Looking into another side of documentary-making,
MIPDOC has invited multi award-winning producer Brian Lapping
to come discuss his career on April 14. Lapping will finalize co-production
agreements in Cannes for his new 2-hour documentary. Tackling
Terror looks at what happened between the attacks of last
September, the downfall of Kandahar and the creation of an interim
government of Afghanistan, within the American and its allied governments.
To date 285 buyers have signed up for
the screenings, including 66 newcomers (23% of the overall number).
New buyer companies include: Odyssey Documentary Channel
(Australia), YLE/Swedish Language TV (Finland), Ananas
Fernseh & Filmproduktions, N24 (Germany), Hong Kong Cable
Television (Hong Kong), Multithematiques Italia (Italy),
Buddhist Broadcasting Foundation, KRO Television (Netherlands),
Marfilms (Portugal), South African Broadcasting Corporation
(South Africa), Mawa Film & Media, Planeta D (Spain),
E-Vision (United Arab Emirates) and Sundance Channel
(USA).
Among new buyers, Christian Vesper,
Executive Director Acquisitions, will handle purchases for the Sundance
Documentary Channel the documentary-focused offshoot of the
Sundance Channel (the cable channel created by Robert Redford).

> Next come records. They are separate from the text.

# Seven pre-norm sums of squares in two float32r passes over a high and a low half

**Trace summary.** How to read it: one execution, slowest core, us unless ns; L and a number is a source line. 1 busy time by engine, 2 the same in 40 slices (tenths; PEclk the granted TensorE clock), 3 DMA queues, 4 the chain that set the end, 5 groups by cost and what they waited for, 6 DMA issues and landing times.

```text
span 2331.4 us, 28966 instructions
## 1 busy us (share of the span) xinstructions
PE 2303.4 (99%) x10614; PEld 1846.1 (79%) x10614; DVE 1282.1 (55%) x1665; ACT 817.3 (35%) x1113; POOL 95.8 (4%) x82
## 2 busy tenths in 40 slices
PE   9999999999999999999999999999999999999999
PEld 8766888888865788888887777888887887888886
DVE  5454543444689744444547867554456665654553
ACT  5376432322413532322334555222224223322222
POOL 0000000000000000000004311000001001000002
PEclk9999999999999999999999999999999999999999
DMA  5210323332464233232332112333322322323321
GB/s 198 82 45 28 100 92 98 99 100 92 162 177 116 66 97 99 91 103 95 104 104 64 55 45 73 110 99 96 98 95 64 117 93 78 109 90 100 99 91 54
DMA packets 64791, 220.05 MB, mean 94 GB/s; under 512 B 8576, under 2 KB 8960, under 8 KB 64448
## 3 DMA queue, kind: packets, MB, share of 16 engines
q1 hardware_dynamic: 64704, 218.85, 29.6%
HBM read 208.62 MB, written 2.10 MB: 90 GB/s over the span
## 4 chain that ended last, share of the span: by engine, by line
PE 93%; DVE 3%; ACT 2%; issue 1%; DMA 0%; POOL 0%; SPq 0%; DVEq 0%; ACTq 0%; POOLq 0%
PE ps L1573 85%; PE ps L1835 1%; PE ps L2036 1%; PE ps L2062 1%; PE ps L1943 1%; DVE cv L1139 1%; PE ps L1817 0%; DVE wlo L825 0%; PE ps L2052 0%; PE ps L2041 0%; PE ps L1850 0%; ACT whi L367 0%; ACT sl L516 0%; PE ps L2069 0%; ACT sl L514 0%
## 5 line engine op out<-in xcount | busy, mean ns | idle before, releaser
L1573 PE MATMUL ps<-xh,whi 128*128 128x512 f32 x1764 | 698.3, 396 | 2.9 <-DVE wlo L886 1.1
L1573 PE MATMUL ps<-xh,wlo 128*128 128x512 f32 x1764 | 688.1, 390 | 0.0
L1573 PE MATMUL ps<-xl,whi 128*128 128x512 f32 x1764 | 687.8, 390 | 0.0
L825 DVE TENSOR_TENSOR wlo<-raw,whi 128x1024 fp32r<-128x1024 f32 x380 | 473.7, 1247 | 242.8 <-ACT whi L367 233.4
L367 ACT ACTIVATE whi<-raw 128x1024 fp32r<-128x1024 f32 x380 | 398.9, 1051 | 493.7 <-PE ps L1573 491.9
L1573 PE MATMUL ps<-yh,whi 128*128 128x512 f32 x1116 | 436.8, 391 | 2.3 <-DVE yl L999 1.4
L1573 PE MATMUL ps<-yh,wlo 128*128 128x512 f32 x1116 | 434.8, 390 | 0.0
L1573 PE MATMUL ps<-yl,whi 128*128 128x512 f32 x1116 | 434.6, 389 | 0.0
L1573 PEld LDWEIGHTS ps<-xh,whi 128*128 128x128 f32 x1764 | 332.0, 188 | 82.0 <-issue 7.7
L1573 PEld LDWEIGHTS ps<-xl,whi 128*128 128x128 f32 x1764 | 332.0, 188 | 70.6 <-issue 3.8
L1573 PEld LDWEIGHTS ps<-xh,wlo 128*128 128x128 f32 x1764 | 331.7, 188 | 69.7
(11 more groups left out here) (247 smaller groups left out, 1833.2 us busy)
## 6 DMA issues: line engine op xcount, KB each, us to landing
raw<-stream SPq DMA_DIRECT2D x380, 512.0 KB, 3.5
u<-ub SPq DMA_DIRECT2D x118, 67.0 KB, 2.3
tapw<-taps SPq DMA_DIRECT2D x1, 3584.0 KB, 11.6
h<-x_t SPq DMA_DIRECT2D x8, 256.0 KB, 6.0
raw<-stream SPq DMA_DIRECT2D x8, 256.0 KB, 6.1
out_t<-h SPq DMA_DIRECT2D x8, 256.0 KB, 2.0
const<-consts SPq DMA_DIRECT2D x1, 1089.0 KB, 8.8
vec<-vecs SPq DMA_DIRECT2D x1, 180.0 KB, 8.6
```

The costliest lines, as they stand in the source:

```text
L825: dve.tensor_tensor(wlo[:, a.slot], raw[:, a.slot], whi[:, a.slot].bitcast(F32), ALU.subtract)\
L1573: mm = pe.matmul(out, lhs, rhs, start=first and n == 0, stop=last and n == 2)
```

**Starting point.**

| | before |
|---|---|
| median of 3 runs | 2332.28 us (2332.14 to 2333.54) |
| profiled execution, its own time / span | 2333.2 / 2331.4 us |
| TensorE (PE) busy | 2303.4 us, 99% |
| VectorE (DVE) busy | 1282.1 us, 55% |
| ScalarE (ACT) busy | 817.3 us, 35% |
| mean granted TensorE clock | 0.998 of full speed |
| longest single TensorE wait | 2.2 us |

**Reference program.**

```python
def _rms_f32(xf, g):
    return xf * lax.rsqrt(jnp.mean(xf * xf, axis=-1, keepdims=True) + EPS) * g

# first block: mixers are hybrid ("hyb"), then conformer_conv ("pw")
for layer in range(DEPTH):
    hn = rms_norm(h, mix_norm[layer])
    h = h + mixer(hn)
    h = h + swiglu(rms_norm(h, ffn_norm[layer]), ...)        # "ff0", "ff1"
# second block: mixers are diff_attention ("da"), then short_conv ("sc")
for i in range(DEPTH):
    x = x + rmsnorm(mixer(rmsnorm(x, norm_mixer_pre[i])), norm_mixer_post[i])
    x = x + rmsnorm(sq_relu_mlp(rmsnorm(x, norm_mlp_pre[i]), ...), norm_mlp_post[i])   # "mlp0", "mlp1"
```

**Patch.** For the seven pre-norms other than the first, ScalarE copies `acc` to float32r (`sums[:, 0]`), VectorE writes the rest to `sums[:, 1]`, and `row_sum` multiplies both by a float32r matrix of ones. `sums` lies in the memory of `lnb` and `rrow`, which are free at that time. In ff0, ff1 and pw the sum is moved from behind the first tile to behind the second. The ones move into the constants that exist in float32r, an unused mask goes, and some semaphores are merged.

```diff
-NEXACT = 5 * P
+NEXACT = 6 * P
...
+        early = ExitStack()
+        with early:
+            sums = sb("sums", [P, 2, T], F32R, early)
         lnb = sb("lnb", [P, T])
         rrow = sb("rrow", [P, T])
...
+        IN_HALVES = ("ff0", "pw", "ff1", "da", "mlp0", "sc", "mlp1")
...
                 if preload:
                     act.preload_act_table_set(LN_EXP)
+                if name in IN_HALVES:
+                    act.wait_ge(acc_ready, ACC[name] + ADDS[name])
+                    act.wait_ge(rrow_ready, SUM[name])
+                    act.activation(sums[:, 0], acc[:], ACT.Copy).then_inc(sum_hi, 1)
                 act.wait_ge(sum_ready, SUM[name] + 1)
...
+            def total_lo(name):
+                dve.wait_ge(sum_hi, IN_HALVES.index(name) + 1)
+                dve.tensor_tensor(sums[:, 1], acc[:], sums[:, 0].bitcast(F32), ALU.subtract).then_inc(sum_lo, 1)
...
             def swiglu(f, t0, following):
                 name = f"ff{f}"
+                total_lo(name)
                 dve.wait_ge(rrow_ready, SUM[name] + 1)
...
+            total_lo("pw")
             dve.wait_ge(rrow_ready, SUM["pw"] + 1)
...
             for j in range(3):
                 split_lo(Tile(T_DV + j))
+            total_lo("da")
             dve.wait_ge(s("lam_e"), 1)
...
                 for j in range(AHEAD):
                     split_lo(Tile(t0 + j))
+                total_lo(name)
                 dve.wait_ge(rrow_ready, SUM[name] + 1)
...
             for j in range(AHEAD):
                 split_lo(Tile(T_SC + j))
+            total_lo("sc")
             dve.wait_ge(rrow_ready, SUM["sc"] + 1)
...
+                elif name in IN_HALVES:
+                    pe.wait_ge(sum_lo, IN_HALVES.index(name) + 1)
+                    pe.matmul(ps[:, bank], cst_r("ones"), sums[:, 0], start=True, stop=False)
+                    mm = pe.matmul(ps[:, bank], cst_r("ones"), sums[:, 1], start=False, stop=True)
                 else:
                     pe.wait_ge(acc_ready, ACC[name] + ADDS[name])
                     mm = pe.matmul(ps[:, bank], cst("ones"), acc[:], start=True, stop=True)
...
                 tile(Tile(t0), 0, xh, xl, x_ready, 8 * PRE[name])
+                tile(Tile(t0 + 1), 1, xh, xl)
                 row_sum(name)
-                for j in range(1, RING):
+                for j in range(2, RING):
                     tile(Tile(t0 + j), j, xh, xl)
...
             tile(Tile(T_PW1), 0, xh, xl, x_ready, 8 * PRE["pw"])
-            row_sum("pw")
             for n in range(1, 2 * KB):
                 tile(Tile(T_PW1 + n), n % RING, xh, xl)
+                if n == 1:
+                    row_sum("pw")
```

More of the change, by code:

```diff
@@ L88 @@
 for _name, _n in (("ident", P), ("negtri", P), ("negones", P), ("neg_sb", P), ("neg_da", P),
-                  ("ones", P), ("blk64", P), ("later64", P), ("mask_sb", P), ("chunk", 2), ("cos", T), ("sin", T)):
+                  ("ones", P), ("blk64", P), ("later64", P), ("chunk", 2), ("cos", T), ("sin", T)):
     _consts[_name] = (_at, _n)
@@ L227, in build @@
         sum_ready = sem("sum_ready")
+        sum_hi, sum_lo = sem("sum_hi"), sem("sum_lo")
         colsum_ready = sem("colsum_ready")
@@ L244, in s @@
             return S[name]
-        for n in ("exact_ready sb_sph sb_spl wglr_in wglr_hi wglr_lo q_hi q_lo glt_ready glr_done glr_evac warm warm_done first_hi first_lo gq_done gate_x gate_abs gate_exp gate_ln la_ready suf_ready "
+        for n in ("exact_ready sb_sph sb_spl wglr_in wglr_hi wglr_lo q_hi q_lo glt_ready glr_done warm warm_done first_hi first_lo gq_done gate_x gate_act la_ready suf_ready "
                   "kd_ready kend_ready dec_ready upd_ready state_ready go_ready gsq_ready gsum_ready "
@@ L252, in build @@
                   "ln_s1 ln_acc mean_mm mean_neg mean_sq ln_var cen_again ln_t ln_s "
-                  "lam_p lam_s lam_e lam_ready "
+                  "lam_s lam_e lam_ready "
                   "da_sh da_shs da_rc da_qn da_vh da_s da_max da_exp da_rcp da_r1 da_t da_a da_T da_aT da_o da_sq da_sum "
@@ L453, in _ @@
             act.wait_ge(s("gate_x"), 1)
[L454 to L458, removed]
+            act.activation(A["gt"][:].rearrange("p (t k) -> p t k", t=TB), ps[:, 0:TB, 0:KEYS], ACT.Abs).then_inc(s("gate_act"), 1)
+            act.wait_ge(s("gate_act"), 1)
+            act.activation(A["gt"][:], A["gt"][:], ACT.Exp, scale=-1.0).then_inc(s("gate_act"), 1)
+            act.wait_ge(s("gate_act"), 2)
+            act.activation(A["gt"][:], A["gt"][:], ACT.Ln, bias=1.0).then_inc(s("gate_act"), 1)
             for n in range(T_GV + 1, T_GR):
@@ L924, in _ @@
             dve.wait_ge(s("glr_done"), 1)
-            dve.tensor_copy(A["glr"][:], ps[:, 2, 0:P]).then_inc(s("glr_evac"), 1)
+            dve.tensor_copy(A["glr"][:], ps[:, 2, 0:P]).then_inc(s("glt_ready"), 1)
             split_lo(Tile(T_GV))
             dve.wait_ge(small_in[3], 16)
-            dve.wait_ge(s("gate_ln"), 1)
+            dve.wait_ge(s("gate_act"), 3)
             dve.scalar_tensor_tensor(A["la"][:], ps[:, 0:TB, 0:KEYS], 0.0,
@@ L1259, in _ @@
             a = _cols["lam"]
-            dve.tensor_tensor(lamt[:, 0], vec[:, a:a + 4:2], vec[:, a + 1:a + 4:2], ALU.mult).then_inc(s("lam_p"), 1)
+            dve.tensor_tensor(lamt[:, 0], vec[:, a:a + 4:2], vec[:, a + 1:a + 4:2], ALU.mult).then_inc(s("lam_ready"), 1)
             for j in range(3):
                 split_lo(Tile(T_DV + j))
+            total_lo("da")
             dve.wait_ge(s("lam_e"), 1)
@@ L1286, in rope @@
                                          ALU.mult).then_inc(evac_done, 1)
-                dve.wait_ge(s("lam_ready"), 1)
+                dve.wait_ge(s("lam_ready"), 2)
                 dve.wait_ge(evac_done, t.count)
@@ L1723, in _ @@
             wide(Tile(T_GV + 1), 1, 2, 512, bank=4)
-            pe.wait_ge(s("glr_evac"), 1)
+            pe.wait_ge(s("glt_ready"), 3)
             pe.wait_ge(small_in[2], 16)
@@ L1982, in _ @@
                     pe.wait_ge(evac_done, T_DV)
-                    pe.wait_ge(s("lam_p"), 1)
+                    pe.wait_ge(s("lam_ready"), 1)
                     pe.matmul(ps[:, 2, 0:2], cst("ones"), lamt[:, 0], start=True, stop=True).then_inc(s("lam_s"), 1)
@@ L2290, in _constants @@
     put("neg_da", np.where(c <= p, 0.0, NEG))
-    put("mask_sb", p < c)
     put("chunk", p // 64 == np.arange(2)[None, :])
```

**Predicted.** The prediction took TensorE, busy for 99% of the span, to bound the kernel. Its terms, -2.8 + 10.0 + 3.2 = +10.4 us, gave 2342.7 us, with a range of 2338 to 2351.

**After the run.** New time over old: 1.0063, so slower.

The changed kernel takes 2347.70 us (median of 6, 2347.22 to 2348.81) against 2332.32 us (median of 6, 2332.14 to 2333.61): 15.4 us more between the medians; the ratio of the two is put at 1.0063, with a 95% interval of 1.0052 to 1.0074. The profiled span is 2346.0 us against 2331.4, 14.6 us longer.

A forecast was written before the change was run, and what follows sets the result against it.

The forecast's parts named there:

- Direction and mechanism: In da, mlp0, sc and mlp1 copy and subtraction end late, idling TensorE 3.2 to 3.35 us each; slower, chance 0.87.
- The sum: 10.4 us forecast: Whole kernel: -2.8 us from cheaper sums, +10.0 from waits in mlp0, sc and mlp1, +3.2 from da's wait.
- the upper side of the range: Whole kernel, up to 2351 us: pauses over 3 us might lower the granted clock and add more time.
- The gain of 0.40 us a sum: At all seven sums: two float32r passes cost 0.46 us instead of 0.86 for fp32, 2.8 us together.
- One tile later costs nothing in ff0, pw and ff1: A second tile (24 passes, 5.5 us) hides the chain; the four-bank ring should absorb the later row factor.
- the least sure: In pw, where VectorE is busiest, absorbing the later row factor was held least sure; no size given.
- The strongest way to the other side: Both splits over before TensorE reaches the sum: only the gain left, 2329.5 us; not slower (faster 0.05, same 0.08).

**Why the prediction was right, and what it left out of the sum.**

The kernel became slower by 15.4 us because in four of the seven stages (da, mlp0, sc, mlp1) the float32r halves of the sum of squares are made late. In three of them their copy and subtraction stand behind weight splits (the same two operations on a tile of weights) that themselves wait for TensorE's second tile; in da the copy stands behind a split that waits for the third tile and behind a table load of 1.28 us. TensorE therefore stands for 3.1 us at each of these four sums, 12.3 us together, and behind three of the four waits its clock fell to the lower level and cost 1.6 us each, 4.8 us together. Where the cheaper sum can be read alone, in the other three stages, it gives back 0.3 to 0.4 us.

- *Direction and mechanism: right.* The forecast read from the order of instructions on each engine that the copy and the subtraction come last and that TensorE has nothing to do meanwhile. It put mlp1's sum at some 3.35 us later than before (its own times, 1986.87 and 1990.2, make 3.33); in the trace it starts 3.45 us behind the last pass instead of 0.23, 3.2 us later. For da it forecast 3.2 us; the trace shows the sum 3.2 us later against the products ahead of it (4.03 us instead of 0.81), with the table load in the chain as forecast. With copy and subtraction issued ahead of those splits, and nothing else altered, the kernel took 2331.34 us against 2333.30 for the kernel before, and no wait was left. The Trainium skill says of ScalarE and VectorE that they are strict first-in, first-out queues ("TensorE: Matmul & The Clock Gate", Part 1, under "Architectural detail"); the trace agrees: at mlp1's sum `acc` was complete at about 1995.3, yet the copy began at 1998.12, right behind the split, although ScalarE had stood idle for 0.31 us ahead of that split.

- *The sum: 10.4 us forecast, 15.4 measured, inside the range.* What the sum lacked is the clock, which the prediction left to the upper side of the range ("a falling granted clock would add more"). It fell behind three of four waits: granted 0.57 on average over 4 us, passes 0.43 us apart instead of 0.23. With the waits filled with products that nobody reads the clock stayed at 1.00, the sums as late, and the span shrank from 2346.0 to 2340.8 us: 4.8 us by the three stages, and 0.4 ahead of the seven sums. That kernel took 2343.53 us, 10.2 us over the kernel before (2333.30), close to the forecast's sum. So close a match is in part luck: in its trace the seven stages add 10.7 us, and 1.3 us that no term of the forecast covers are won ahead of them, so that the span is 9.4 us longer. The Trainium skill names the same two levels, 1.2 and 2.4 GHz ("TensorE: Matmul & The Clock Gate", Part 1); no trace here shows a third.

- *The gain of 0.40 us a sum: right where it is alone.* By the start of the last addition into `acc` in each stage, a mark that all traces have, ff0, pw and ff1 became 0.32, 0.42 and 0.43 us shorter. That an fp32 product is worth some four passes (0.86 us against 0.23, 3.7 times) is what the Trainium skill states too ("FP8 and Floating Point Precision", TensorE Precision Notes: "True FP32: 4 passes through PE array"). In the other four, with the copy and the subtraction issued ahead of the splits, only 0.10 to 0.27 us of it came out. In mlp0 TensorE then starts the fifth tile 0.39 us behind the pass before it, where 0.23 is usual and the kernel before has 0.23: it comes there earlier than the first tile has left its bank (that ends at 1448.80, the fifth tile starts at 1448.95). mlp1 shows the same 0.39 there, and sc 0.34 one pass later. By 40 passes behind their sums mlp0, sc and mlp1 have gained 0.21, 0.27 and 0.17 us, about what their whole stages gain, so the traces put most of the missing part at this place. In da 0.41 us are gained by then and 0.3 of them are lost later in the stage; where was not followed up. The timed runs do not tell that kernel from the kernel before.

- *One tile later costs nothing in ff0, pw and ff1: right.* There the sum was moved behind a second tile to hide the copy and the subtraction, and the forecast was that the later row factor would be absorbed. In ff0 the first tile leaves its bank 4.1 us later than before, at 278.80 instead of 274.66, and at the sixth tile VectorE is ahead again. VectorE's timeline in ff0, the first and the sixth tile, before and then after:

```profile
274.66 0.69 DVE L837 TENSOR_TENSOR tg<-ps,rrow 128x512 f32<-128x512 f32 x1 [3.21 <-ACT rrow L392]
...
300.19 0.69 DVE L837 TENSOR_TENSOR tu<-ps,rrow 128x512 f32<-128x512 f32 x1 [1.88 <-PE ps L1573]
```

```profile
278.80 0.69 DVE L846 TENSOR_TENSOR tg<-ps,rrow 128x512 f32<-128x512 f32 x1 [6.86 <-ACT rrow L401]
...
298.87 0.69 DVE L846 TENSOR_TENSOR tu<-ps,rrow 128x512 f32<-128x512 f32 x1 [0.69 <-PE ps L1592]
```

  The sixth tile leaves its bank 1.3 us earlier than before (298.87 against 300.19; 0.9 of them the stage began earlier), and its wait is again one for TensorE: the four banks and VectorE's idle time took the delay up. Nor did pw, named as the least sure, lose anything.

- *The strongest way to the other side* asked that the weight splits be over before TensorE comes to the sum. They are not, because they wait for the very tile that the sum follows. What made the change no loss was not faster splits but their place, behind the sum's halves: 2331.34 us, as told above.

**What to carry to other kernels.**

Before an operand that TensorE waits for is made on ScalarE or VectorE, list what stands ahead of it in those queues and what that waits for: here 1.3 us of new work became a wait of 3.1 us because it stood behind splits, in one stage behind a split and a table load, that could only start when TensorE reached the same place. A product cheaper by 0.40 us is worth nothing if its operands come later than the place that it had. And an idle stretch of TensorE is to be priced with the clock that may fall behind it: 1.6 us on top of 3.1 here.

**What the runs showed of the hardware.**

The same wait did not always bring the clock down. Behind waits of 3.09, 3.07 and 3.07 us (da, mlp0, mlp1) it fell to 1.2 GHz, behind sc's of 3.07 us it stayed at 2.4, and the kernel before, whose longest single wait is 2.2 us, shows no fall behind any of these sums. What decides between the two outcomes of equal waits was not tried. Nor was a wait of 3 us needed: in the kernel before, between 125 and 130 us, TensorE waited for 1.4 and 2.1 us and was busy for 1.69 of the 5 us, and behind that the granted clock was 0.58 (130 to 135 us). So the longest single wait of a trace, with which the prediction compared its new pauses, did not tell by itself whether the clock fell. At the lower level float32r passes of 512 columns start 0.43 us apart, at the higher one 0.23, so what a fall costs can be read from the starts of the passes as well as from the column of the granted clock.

The soon-to-be-launched network will offer a unique array of rarely
seen documentaries with a broad spectrum of topics and styles. From
KRO Network, as Head of Current Affairs for a number of news
shows, José Distelblom will be on the lookout for very focused,
high-end, News-related programs and Human Interest documentaries.
168 production and distribution companies
have also signed up to show their programs at MIPDOC including 39
new companies such as AAC Fact (Canada), Kyoto Broadcasting
System (Japan), Norwegian Film Institute, HBO Enterprises
(USA) and Fireworks International (UK-Canada).
Last year 351 buyers from 185 companies
and 52 countries attended the 4th MIPDOC. 1,144 programs were presented
by 166 production and distribution companies. Buyers made 9,020
individual screenings during the 2-day event.
MIPTV (International Television
Program Market) is the springs leading international television
program market. Last year it featured 11,049 executives, 2,827 companies
from 90 countries including 1,228 exhibiting companies on 481 stands
and 2,167 buyers.
MIPTV is organized by REED
MIDEM, a world class organizer of top-level international trade
events in Cannes and overseas which have become essential business
platforms for key industry players. Reed Midem s portfolio
includes MIPTV, MIPCOM JUNIOR, MIPDOC (television), MIDEM (music),
MILIA (interactive media), MIPIM, MAPIC (property) WEM (education)
and WAMM (finance will be launched in December 2003).
REED MIDEM is part of REED
EXHIBITIONS (RE), one of the worlds leading organisers
of trade and consumer events with a portfolio of over 470 events
in 35 countries. Each year, RE brings together over 156,000 suppliers
and 9 million buyers from around the globe.